While similar to au's W53CA (which carried Casio's EXILIM brand) in featuring a 5.11-megapixel camera and a 2.7-inch wide VGA LCD display, the SO905iCS features a slider form factor equipped with full-fledged camera capabilities, including a 3x optical zoom and "Kao Kime Lite" face detection. The "CS" designation in the model name stands for "Camera Style" rather than "Cyber-shot".

The back of the device features a sliding lens cover inspired by the Sony Cyber-shot T series. Sliding the cover open immediately launches the camera application. A prominent "Cyber-shot" logo is engraved on the cover.

The device incorporates a 5.1-megapixel effective Exmor CMOS sensor developed by Sony—similar to the technology used in the α700 digital single-lens reflex camera. It utilizes on-chip column A/D conversion and dual noise reduction to produce low-noise, high-quality images. It also employs an internal folded optics mechanism for its 3x optical zoom, allowing optical magnification without an external extending lens. The phone offers sensitivity up to ISO 1600, image stabilization, a "Smile Shutter Lite" mode that detects smiles automatically, and "Kao Kime Lite" for detecting up to three faces to adjust focus and exposure.

Another key feature of the handset was its streamlined blog posting integration. Rather than manually saving, rotating, and attaching photos to an email draft, the "Blog Post" function prepared the entire upload process automatically upon opening the mail client. At launch, pre-configured compatibility included sites like mixi and eyevio Mobile, with options for manual site entry.

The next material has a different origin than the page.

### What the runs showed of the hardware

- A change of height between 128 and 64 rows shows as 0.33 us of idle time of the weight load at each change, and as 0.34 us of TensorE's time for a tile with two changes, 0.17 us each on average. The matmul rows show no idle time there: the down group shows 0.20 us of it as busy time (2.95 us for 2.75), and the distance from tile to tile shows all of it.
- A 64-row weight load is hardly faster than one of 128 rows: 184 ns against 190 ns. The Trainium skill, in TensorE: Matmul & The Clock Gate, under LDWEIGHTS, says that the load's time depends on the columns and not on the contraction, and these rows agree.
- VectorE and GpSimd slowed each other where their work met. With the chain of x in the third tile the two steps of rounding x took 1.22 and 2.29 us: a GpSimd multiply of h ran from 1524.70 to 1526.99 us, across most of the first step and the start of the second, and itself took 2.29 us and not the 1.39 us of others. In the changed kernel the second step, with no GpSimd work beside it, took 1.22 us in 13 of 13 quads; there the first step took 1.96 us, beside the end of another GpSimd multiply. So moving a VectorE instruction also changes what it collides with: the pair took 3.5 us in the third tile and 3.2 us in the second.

The phone supports GPS functions, including location search using Docomo's "Map Application". GPS location data can be geotagged onto captured photos, which can then be managed on a PC map interface using the bundled "Picture Motion Browser" software.

The primary display is a 2.7-inch Full Wide VGA display utilizing Sony's "RealityMAX" engine derived from BRAVIA television technology, supporting up to 16.77 million colors.

For input navigation, the device features a +JOG dial similar to the SO905i. Text entry utilizes the POBox Pro 2.0 system.

The full web browser offers thumbnail bookmark views and a "PagePilot" overview mode. Unlike the N905iμ, the SO905iCS does not support 1seg digital TV broadcasts, nor does it support voice recognition features found on the F905i or SO905i.

External storage is supported via MicroSD cards up to 2 GB. Internal storage capacity is 512 MB.